J’ai choisi l’auto-ethnographie comme voie privilégiée de tissage des différentes données qui ont émergé de ma recherche. Pour Dubé, l’auto-ethnographie « peut être définie comme une narration de soi qui tient compte de la relation avec les autres dans des contextes culturels et sociaux » (Dubé, 2016, p. 66). Cette méthode d’inspiration biographique me permet de me situer ontologiquement dans le monde dans lequel je suis venue au monde et dans les différents courants culturels et contre-culturels qui m’ont façonnée. Ellis (2004) parle de l’auto-ethnographie comme d’une méthode d’écriture et de recherche qui relie l’autobiographie et le personnel, au culturel et au social. Selon cette auteure, cette méthode permet d’inclure d’une façon concrète l’action, la conscience de soi, l’expérience

émotionnelle et l’introspection au cœur des processus de recherche, comme dans le cas de l’autobiographie.

En ce qui me concerne, l’auto-ethnographie m’amènera à mettre en relation la vie de mes ancêtres européens, acadiens et mi’gmaq et le contexte socio-historique de ma venue au monde et de mon enfance. Puis, il me permettra de développer un autre regard sur ma vie dans la contre-culture moderne à partie de l’adolescence, ma quête de sens, ma professionnalisation ainsi que mes pratiques actuelles. Ceci pour tenter de comprendre mon chemin de vie à partir des courants culturels de l’histoire du Québec et du monde, dans l’intention d’intégrer les différents courants qui m’ont façonnée et de prendre une distance face à ma vie afin de pouvoir transformer encore plus profondément mon récit intérieur en lien avec cette dernière.

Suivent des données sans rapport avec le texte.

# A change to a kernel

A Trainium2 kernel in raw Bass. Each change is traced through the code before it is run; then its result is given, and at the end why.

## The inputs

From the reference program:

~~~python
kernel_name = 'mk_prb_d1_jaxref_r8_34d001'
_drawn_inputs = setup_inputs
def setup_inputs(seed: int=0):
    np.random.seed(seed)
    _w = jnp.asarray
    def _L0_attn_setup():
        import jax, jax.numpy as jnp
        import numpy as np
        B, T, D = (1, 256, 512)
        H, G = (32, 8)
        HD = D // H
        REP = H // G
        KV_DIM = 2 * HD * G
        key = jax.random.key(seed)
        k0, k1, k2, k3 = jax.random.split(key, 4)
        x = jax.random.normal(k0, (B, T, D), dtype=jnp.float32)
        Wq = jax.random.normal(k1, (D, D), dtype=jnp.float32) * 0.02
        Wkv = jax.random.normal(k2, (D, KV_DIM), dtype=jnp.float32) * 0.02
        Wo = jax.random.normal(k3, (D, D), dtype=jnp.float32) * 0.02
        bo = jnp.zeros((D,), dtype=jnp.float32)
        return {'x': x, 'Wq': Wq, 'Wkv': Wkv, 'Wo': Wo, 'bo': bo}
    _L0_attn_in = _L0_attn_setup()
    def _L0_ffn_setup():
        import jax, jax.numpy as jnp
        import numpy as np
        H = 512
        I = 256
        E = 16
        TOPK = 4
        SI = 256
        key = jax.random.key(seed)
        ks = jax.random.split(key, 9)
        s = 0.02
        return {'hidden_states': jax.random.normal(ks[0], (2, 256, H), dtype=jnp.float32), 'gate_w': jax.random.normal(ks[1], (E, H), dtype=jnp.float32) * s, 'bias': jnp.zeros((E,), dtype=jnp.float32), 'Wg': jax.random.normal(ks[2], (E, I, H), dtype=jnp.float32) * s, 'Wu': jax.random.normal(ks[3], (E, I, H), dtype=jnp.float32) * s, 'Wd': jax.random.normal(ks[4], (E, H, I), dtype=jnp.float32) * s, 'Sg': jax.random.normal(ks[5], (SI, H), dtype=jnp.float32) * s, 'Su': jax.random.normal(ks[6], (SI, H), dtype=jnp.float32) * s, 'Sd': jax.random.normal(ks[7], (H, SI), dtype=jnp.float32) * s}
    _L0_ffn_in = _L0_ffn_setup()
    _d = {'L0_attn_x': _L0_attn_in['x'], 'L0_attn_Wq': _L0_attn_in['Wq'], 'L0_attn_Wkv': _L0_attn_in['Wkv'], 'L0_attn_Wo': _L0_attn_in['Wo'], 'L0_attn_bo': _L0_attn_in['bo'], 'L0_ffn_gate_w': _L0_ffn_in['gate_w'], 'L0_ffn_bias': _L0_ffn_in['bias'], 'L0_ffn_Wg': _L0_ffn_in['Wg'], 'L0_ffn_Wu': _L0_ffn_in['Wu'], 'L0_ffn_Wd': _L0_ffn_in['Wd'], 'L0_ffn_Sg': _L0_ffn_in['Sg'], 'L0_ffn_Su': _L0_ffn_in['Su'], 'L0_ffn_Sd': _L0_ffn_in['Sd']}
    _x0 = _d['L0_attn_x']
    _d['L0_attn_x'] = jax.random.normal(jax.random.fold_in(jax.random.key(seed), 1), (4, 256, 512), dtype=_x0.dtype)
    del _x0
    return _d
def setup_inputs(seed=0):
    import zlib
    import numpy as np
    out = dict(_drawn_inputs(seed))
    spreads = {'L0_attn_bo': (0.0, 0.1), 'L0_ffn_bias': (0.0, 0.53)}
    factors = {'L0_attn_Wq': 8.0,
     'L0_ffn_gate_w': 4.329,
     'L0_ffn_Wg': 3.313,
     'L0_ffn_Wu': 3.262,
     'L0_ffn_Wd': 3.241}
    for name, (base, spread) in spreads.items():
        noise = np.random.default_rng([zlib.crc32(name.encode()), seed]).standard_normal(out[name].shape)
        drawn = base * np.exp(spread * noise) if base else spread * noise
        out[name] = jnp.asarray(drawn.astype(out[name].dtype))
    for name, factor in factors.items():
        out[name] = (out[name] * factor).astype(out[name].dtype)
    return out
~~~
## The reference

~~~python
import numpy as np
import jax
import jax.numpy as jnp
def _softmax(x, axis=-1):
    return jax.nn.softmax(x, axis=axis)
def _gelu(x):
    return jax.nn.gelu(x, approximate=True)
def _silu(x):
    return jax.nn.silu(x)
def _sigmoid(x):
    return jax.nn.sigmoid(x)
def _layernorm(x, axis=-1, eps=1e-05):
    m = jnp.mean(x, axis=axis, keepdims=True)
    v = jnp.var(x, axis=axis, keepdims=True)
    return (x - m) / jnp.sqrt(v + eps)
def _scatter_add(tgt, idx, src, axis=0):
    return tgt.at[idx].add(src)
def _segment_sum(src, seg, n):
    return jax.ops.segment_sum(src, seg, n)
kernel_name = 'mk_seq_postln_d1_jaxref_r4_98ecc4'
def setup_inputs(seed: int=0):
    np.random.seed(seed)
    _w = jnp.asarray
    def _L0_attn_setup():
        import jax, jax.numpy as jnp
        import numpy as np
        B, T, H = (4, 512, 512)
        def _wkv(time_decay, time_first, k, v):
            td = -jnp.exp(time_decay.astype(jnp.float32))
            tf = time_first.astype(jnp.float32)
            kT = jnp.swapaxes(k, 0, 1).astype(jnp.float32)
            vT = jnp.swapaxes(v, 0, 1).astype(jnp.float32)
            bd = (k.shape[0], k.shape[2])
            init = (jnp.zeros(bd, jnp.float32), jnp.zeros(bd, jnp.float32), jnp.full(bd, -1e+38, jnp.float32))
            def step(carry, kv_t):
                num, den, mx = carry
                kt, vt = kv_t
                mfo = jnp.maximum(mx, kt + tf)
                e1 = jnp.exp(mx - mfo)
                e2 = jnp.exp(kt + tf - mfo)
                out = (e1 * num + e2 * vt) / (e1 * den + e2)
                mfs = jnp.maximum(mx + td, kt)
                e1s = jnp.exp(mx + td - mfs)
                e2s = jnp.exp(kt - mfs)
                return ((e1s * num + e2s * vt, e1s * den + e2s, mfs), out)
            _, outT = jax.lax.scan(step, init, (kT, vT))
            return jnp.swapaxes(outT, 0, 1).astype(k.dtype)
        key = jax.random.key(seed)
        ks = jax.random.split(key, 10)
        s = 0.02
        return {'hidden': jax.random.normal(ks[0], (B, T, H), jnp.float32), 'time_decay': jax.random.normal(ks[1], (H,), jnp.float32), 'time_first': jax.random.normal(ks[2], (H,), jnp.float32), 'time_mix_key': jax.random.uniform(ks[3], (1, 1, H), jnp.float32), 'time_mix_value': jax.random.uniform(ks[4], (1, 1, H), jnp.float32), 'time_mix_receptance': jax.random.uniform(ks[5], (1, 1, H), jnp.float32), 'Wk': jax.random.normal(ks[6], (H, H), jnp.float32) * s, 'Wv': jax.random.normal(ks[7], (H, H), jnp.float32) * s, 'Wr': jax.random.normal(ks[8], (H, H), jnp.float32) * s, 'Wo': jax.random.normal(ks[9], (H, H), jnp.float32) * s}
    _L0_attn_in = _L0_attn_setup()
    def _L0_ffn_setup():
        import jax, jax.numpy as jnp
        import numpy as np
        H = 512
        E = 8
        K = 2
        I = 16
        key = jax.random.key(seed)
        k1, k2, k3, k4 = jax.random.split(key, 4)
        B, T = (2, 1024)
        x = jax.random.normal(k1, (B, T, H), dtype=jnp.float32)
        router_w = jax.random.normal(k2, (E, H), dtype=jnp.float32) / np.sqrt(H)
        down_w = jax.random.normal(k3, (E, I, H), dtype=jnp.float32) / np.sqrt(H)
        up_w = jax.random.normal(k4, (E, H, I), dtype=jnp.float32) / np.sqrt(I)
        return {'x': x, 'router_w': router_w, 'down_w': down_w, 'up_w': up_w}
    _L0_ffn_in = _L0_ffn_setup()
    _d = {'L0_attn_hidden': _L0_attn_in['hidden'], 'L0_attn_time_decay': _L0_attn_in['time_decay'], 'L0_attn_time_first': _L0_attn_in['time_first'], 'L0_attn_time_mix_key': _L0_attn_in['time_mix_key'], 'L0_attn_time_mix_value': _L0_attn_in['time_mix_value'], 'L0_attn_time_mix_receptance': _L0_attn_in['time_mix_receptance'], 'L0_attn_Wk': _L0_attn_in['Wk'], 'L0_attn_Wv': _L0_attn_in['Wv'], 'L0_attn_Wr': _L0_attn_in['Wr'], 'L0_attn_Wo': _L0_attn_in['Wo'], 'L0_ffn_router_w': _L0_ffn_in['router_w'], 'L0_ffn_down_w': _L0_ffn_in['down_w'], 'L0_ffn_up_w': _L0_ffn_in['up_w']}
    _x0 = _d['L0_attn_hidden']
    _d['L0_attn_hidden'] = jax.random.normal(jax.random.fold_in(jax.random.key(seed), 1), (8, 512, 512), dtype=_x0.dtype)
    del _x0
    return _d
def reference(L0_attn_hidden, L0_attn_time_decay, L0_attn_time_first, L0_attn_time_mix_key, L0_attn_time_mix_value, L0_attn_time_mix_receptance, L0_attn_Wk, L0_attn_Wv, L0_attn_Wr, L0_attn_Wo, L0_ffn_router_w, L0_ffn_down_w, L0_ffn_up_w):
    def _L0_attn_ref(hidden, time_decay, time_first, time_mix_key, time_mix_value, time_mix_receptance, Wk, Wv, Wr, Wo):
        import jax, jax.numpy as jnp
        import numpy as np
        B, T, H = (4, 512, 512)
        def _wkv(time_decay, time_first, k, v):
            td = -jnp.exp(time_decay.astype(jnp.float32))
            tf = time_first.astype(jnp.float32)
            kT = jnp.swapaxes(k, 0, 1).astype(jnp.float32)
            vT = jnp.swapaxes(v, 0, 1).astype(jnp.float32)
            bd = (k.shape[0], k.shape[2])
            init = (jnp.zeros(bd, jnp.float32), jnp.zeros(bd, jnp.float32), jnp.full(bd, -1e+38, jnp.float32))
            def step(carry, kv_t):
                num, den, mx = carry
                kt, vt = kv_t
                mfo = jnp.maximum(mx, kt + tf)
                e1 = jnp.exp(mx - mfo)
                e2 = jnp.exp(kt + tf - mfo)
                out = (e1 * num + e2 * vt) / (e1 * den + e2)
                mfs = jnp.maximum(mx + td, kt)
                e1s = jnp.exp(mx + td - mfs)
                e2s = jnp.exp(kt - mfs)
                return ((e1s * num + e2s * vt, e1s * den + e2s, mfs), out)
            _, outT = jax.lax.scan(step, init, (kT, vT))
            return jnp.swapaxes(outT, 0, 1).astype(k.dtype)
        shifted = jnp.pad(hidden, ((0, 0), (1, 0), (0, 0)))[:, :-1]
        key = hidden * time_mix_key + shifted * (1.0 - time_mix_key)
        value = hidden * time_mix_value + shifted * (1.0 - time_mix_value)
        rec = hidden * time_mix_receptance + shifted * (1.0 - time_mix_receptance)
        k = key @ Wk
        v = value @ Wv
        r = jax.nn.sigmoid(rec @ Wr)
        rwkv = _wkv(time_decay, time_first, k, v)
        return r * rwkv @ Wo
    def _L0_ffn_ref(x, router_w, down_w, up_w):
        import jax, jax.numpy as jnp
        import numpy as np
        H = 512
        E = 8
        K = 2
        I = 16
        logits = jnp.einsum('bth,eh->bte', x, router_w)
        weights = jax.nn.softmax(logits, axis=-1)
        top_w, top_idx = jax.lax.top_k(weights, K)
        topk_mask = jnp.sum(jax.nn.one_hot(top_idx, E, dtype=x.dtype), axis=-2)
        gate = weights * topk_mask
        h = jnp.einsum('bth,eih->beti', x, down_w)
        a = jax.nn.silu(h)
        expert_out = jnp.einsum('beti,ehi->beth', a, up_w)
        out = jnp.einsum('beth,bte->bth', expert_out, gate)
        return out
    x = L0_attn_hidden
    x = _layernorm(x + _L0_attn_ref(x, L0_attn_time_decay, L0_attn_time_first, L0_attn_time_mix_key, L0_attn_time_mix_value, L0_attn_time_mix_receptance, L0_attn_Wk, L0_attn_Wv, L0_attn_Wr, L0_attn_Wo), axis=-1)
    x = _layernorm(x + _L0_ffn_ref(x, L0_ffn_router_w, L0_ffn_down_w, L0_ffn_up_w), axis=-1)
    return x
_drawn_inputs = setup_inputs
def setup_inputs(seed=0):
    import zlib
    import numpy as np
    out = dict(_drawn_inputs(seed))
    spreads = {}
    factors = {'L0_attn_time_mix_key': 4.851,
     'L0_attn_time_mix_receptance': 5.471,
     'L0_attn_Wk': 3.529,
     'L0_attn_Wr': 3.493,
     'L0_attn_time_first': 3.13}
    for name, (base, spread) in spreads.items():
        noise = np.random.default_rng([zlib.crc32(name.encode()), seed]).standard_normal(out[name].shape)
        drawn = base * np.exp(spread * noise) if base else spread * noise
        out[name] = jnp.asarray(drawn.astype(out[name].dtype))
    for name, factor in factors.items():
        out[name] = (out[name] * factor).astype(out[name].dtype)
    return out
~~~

Pour Denzin (2006), l’auto-ethnographie nous permet d’étudier le monde social et de rendre compte d’une partie de l’histoire, à partir d’un point de vue singulier. D’après Rondeau (2011, p.49) cette méthode peut devenir « une manière singulière de présenter, de façon significative et consciente, le phénomène culturel vécu, questionné et recherché ». De plus, à l’instar d’Ellis et Bochner (2000), Dubé (2016) postule qu’un processus de réflexivité sur son positionnement en tant que chercheur-e peut inspirer une réflexion critique du lecteur ou de la lectrice sur son expérience de vie, sur la construction de sa personne et sur ses interactions, dans des contextes sociohistoriquement situés. Ainsi, pour Dubé (2016) :

ce dialogue se produit par le biais d’une comparaison des différences et des similitudes entre l’expérience du lecteur, ses pensées et ses émotions avec celles de l’auteur. En fait, le lecteur d’écrits autoethnographiques doit être non seulement touché émotionnellement et de façon critique, mais également transformé. (2016, p.68.)